Managing your mortgage: How to keep it as good debt
Although mortgage debt traditionally falls under the “good debt” category, if it’s not managed responsibly with a budget and a strategy in place, it can quickly become “bad debt”. It’s all about keeping a healthy ratio between your home’s equity and how much debt you have.
According to a new survey from the Mortgage Professionals Canada:
- 91 percent of Canadian homeowners have 25 percent or more equity in their homes
- Homeownership in Canada has fallen from 69 percent in 2011 to 67.8 in 2017, due in part to high prices
- The majority of Canadians feel that real estate is a good investment
- Most Canadians are motivated to pay their mortgages down responsibly and quickly; one third shorten their amortizations to build equity and reduce debt more quickly
“It goes without saying, the best kind of debt is no debt at all. However, taking out a mortgage in order to grow wealth through owning a home can be considered good debt, because it is part of a longer-term strategy to accumulate savings,” says Jeff Schwartz, Executive Director, Consolidated Credit Counseling Services of Canada.
When buying a house
When you begin your house hunt, you need a wish list for home features and location, of course, but you also need have a plan as to how you’re going to manage your mortgage responsibly. A good way to start is to keep your mortgage as low as possible when you buy your home in the first place.
Establish a budget for your house purchase, which will include not only a mortgage payment but will leave enough cash flow to generously cover the other expenses in your budget. Remember that as a homeowner you’ll need to have an emergency fund on hand to pay for repairs and maintenance, so build that into your budget too.
Use this price point as the guide and top priority during your house hunt to keep your debt under control.
Plan to pay it down
Now that you’ve got your mortgage, develop your plan to pay it down.

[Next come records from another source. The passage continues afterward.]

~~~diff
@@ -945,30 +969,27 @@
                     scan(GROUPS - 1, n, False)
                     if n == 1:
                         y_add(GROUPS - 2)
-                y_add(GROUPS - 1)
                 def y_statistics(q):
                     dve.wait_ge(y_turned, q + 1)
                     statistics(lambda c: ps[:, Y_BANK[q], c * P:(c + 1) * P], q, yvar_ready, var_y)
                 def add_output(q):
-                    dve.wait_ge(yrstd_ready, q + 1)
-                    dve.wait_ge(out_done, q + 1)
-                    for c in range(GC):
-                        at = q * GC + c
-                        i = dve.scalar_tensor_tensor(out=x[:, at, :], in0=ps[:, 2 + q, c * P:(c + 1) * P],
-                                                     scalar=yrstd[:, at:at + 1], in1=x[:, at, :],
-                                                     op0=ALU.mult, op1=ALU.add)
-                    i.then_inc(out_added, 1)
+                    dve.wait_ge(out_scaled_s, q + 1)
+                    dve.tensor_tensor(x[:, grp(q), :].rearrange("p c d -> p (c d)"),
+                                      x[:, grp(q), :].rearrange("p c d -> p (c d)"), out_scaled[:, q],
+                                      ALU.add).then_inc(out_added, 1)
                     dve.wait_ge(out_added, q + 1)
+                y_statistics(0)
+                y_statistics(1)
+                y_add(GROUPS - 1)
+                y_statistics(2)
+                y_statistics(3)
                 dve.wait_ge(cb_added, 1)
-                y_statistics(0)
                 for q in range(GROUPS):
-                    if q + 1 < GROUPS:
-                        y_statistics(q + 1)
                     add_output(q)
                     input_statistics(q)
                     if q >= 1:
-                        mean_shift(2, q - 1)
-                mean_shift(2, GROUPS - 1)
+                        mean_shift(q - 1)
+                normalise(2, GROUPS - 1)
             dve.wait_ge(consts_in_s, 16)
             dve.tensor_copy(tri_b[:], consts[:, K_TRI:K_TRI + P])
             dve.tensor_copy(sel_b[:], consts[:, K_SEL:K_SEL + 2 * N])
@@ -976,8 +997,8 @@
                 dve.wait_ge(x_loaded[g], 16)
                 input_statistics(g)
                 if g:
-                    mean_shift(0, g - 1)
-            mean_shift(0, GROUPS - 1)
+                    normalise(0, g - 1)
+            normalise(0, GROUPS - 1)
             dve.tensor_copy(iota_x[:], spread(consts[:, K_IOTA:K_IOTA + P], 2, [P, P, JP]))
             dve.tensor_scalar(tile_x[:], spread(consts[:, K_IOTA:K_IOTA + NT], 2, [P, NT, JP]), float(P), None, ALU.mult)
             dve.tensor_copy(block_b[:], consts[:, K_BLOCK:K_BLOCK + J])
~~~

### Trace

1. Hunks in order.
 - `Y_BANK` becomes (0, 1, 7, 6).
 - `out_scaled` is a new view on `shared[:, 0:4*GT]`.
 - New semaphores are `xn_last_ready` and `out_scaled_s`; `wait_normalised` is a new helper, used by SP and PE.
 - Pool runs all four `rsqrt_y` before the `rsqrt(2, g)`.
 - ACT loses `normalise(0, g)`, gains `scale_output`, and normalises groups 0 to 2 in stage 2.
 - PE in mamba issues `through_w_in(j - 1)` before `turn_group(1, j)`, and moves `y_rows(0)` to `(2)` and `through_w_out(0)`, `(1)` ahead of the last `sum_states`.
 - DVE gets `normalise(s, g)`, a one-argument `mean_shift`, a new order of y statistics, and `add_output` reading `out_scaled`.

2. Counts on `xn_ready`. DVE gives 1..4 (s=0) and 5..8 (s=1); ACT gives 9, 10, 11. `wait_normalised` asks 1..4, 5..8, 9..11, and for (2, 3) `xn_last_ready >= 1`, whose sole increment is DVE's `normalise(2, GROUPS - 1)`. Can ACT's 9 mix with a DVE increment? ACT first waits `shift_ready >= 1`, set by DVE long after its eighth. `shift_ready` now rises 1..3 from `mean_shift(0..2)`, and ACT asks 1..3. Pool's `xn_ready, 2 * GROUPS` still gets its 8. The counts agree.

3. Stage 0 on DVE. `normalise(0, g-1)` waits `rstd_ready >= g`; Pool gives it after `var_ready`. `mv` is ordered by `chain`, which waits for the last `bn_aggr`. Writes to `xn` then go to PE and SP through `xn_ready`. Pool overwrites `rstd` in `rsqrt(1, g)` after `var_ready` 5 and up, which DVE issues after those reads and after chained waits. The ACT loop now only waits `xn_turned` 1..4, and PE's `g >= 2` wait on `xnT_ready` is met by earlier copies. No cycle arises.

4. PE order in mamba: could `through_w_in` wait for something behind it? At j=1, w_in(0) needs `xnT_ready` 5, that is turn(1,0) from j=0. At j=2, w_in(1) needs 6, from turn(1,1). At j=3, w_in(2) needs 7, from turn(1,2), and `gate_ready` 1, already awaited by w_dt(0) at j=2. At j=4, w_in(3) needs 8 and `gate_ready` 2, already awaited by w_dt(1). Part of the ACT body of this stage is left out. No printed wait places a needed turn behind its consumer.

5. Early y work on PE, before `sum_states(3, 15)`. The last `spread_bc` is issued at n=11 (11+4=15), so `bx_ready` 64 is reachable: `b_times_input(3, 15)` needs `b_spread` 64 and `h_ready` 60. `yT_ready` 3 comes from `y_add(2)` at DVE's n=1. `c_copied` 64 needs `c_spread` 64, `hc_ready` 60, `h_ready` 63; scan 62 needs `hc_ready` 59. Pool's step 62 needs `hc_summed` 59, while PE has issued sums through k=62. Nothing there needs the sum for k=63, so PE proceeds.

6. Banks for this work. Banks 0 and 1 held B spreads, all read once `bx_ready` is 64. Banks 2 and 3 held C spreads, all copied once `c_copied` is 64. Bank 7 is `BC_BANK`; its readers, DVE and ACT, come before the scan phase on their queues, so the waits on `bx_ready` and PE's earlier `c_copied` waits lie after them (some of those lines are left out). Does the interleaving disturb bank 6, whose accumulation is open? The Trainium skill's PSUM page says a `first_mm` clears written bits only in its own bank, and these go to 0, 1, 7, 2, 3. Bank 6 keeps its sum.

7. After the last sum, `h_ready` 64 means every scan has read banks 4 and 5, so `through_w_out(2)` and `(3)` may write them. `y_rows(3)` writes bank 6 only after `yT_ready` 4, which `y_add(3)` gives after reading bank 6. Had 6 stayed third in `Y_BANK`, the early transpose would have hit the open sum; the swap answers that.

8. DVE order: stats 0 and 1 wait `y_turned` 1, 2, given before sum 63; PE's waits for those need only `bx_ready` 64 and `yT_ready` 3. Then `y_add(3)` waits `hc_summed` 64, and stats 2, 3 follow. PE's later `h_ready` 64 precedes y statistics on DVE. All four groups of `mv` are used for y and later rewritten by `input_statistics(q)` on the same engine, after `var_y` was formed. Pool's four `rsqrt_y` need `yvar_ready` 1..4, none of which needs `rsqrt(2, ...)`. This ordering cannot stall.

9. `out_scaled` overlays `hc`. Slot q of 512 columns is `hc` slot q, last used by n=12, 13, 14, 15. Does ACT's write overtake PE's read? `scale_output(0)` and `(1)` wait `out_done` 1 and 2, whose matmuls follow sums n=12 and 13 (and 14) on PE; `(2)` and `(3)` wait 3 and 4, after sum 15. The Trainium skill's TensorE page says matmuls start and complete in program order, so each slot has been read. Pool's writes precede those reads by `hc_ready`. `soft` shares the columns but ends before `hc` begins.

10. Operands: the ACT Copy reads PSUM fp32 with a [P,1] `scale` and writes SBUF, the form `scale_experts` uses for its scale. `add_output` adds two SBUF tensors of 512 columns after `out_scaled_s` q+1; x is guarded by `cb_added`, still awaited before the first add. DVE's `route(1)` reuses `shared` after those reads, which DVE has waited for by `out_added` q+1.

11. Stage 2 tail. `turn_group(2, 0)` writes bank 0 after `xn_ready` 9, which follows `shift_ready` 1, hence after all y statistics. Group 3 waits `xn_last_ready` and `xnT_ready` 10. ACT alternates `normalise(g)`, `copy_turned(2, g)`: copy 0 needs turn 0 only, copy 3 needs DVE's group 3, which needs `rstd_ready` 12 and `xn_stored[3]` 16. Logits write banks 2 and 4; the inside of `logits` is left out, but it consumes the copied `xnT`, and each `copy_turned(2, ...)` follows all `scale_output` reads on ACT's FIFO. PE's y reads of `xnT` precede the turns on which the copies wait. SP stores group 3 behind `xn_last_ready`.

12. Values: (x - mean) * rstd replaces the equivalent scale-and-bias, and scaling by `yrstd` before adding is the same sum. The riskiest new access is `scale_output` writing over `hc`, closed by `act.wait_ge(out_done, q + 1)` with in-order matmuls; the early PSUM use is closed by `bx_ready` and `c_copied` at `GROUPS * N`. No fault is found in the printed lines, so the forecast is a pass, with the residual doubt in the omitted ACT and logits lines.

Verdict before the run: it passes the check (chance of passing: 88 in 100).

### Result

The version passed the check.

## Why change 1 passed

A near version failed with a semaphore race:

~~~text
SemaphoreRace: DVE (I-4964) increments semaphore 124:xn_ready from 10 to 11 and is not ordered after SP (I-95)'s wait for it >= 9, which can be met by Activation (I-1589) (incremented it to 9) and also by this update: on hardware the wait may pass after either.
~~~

Most mortgages are extended over many years, which means significant interest charges over the course of the mortgage loan. The more quickly you can pay it down, the more money you’ll save. Additionally, you’ll build up equity in your home more quickly too.
Make lump sum payments when possible. Most lenders will let you make a lump sum payment every year without penalty. One bonus with this is that this payment is usually applied right to the principal of your mortgage, so it is an effective way to reduce your debt.
Another option is to reduce your mortgage amortization. While this will get rid of your mortgage more quickly and save you from paying interest, this strategy does mean that you’ll have higher mortgage payments. Only do this if you have plenty of wiggle room in your budget for that extra monthly cost.
Avoid other homeowner debt
When you become a homeowner, you’ll quickly realize that there are a lot of extra expenses- from home renovations to decorating to buying things like furniture and other big-ticket items. Avoid using debt wherever possible for any of these.
“Not all homeowner debt is lumped into your mortgage payment, but it still costs you just the same and will cut down on your cash flow. Save up for big-ticket purchases or for renovations if possible and avoid adding to your overall debt load,” says Schwartz.